Pengerukan dilakukan melalui gerakan Merah Putihkan Jakarta, yang juga menyasar saluran mikro di sekitar Kali Pesanggrahan.

Read More


Wali Kota Jakarta Selatan Syafrin Liputo mengatakan, pembersihan sungai dan saluran tersebut bukan sekadar kegiatan seremonial.
Sejak pekan lalu, Pemkot Jakarta Selatan telah melakukan kick-off gerakan gotong royong dengan melibatkan camat dan lurah untuk rutin memantau kondisi di lapangan.


“Kami menginstruksikan para camat dan lurah untuk terus melakukan pemantauan.
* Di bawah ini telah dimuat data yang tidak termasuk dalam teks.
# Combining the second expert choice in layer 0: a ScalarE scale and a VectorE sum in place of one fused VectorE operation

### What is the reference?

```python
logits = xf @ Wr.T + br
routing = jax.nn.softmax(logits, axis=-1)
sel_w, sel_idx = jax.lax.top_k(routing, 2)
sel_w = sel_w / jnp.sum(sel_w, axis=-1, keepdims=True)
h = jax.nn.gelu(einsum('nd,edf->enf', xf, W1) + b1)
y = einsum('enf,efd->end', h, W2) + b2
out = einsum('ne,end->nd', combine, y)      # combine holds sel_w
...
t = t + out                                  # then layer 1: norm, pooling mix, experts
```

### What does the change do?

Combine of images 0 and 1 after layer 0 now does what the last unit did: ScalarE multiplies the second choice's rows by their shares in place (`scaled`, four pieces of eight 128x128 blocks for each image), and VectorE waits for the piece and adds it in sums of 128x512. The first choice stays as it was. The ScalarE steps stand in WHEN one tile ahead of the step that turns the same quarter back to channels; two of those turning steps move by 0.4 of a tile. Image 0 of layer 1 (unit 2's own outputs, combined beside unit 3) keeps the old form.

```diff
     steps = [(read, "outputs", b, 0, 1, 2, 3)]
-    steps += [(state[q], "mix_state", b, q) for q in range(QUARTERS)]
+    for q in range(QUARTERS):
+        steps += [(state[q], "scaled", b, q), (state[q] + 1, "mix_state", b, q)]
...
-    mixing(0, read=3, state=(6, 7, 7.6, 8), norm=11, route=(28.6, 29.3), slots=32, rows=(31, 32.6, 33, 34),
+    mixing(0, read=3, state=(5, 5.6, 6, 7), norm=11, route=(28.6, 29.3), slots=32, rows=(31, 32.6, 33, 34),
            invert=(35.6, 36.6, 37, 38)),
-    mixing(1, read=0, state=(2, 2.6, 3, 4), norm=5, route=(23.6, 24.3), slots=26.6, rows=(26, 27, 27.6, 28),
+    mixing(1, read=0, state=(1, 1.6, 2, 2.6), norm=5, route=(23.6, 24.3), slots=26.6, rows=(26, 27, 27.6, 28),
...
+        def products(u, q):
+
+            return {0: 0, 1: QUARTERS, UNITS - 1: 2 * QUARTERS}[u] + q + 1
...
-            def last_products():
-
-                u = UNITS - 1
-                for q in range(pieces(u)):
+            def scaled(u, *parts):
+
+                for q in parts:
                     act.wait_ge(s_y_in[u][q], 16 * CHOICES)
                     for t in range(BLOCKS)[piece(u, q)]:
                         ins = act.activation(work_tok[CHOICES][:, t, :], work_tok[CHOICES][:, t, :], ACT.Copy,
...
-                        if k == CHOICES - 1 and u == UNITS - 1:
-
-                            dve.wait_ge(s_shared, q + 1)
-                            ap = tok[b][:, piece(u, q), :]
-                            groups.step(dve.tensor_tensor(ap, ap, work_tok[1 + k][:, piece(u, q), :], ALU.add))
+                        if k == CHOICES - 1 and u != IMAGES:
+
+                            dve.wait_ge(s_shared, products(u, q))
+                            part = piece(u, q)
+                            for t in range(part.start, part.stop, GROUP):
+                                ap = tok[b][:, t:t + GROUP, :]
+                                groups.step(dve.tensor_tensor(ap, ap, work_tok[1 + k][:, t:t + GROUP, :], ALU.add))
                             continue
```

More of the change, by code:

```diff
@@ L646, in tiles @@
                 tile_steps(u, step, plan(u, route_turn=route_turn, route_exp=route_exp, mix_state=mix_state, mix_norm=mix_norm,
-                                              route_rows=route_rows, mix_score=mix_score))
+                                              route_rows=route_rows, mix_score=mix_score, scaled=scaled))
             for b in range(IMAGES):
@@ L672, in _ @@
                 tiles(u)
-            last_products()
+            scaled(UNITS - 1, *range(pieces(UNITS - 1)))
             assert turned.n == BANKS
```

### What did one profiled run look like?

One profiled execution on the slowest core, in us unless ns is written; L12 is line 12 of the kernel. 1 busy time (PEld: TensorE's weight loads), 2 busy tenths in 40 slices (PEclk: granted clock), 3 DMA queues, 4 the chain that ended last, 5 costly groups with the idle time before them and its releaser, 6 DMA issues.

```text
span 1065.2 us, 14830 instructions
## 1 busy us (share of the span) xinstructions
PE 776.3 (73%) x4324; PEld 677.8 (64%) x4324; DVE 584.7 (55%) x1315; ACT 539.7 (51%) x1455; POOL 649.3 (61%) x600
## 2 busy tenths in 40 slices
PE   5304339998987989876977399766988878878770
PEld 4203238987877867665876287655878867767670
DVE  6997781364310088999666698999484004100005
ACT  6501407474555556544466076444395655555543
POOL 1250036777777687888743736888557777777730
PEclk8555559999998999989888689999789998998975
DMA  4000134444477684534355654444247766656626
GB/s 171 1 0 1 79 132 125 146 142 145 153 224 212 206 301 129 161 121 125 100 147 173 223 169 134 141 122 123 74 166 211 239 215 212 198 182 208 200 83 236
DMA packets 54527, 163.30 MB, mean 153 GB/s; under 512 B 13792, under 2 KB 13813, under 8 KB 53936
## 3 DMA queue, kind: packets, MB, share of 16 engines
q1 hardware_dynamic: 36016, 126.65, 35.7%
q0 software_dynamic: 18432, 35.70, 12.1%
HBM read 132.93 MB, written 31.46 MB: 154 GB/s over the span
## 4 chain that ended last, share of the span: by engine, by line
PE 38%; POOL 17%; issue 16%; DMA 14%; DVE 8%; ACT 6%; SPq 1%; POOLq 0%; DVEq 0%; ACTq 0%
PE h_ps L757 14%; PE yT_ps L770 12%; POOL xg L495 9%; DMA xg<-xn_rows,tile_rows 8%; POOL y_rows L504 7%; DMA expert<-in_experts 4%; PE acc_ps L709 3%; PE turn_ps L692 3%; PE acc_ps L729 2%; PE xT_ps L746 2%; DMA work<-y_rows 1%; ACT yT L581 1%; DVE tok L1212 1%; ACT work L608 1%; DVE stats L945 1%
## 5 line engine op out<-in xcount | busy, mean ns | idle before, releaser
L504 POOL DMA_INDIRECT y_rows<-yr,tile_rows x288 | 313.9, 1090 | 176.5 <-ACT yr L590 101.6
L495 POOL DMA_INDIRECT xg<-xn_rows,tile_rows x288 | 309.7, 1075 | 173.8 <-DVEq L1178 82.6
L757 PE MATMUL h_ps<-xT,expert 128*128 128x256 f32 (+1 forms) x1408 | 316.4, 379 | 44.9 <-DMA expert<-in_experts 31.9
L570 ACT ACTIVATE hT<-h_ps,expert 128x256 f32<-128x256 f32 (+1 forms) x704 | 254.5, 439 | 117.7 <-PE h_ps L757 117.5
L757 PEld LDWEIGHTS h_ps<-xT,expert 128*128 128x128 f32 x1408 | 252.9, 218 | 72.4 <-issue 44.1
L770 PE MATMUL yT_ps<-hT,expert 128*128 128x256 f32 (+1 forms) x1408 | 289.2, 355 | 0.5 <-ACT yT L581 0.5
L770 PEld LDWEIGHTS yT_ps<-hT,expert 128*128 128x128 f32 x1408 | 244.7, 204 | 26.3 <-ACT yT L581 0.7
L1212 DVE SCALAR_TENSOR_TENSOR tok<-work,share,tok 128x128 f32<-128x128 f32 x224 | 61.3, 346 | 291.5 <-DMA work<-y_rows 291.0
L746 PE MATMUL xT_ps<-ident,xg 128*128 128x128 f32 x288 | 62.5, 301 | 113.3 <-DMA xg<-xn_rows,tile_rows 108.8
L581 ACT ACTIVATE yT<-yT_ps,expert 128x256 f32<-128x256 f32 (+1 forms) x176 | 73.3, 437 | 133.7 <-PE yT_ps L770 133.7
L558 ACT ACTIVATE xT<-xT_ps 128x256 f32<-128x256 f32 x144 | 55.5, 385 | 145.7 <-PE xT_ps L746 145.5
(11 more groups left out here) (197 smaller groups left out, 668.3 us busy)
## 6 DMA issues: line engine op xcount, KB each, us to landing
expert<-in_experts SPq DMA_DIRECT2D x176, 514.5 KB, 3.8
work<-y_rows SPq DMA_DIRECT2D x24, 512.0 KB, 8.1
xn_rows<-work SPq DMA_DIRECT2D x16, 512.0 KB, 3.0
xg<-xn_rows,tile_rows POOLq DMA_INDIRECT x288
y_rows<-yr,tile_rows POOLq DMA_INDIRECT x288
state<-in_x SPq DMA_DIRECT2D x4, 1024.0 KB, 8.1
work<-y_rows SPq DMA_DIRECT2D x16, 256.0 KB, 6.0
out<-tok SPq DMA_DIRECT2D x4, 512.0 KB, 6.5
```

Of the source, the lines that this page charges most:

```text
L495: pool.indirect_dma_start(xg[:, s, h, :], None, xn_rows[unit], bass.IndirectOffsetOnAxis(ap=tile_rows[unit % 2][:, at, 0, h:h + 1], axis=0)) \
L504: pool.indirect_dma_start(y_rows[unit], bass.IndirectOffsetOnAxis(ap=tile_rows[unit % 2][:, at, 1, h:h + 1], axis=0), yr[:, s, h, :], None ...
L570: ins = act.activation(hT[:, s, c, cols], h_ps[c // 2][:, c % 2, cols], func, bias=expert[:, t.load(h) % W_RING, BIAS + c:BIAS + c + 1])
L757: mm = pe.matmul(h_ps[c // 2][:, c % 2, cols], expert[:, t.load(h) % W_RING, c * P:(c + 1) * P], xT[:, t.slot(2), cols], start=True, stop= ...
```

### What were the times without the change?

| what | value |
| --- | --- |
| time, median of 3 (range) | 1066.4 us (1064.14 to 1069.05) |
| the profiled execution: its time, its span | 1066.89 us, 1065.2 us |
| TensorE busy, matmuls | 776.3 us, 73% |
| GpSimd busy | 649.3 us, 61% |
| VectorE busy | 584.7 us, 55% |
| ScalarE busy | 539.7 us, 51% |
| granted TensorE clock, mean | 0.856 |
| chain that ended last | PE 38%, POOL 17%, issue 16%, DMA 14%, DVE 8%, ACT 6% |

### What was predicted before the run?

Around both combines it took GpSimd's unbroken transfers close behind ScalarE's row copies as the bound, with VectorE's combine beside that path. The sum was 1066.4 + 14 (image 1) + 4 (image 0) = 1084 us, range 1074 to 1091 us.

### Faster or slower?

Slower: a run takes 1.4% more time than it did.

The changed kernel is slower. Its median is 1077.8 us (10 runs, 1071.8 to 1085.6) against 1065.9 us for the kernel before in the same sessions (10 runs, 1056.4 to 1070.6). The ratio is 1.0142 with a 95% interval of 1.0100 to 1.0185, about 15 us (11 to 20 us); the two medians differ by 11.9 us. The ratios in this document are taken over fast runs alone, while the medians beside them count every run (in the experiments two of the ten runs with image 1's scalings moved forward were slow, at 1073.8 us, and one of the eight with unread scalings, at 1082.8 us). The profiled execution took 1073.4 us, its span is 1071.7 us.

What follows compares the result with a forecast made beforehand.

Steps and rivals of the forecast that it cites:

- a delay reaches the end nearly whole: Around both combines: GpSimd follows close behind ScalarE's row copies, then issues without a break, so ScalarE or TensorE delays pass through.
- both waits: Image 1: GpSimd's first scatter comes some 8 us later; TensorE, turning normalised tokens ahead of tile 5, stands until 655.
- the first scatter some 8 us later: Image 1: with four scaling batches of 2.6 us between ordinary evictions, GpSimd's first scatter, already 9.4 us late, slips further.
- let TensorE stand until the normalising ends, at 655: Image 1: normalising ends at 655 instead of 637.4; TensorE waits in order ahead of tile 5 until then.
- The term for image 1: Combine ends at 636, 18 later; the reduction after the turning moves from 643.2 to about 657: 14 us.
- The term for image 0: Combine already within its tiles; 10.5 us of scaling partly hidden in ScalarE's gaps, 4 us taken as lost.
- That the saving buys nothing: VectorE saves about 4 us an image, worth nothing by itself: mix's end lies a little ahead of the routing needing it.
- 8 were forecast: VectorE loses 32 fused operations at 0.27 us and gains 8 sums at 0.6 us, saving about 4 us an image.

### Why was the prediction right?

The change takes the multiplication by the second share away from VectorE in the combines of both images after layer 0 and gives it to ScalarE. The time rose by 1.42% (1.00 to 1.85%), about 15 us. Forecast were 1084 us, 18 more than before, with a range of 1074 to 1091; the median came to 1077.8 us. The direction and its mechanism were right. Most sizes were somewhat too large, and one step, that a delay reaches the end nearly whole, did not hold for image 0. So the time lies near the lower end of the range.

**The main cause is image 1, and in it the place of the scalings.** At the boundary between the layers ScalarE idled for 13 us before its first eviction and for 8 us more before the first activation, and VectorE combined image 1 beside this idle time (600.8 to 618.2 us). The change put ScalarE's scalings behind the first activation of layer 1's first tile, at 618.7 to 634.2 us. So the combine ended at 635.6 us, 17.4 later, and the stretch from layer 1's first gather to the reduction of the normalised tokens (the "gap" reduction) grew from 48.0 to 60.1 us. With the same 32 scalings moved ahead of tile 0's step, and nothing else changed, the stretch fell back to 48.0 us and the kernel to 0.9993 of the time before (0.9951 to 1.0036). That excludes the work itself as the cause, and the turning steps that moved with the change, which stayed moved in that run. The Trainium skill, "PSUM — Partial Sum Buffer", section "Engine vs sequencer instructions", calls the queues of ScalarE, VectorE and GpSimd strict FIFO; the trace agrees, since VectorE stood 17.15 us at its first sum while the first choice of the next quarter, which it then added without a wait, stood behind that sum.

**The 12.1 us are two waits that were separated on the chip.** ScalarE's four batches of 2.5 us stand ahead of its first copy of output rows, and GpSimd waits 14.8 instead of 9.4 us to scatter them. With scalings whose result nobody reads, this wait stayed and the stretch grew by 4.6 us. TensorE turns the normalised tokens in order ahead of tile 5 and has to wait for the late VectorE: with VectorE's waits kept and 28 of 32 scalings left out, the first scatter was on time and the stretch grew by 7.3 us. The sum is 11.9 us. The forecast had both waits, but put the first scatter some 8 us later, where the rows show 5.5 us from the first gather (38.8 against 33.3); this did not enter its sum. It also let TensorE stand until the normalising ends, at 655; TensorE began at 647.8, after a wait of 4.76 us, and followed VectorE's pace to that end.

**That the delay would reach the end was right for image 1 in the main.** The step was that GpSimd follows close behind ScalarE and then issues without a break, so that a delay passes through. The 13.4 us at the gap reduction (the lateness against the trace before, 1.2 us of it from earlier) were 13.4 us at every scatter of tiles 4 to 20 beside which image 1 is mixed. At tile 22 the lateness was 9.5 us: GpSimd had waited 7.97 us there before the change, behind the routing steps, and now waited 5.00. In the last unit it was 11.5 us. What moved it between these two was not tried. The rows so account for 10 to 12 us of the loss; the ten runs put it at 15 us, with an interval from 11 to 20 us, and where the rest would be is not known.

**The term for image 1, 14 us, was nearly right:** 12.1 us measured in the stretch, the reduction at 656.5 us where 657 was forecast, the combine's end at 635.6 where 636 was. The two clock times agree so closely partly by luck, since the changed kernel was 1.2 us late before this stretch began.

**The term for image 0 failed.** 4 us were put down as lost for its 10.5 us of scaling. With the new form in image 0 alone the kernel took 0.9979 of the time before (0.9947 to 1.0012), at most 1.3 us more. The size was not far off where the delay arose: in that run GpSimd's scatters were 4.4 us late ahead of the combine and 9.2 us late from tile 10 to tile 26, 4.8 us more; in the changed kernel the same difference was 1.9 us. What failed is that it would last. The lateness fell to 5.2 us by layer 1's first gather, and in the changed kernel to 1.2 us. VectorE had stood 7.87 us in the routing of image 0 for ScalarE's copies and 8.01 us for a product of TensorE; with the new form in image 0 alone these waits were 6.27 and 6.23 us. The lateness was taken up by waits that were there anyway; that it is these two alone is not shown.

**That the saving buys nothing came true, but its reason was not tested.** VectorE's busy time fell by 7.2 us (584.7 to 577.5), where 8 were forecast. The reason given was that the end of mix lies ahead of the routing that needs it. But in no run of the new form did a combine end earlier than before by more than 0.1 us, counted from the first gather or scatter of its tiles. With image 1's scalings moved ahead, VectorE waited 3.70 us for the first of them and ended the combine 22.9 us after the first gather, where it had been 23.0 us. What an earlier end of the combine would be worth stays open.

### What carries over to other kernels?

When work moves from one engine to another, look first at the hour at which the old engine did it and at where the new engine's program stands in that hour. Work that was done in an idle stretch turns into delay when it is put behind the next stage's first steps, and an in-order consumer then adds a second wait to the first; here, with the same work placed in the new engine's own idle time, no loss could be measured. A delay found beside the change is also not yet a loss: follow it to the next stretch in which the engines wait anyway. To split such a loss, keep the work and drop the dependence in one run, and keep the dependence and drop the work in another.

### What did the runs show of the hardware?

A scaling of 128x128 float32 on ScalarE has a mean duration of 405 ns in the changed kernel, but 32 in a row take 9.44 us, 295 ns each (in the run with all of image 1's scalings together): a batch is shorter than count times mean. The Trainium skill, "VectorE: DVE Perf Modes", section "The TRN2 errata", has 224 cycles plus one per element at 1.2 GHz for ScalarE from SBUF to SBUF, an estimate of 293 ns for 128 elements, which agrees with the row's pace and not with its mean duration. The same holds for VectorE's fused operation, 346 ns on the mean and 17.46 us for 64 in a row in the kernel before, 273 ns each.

Selain itu, kami juga akan menggelar inspeksi mendadak (sidak) guna memastikan proses pembersihan sungai dan saluran mikro berjalan konsisten selama musim kemarau,” ujar Syafrin, Sabtu (15/8).


Keruk 60.000 Meter Kubik


Kepala Suku Dinas Sumber Daya Air (SDA) Jakarta Selatan Santo mengatakan, pengerukan difokuskan di Kali Pesanggrahan segmen Kompleks IKPN hingga ke arah hilir sepanjang 1,4 kilometer.


Menurut Santo, kawasan RW 04 Kompleks IKPN selama ini kerap mengalami genangan akibat penyempitan aliran dan pendangkalan sedimen lumpur.


“Jadi, kawasan RW 04 Kompleks IKPN selama ini dikenal sering mengalami genangan akibat penyempitan aliran dan pendangkalan sedimen lumpur yang parah,” kata Santo.


Pengerukan telah dilakukan sejak April 2026 dan ditargetkan rampung pada Maret 2027.

Total volume sedimen yang ditargetkan untuk dikeruk mencapai 60.000 meter kubik.


“Hingga saat ini, progres volume pengerukan telah mencapai 35,7 persen. Pengerukan dilakukan hingga kedalaman enam meter dari permukaan tanah untuk mengeruk sedimen lumpur serta sampah rumah tangga yang mengendap,” jelasnya.


Untuk mendukung pekerjaan tersebut, sebanyak lima alat berat dan 10 truk pengangkut dikerahkan.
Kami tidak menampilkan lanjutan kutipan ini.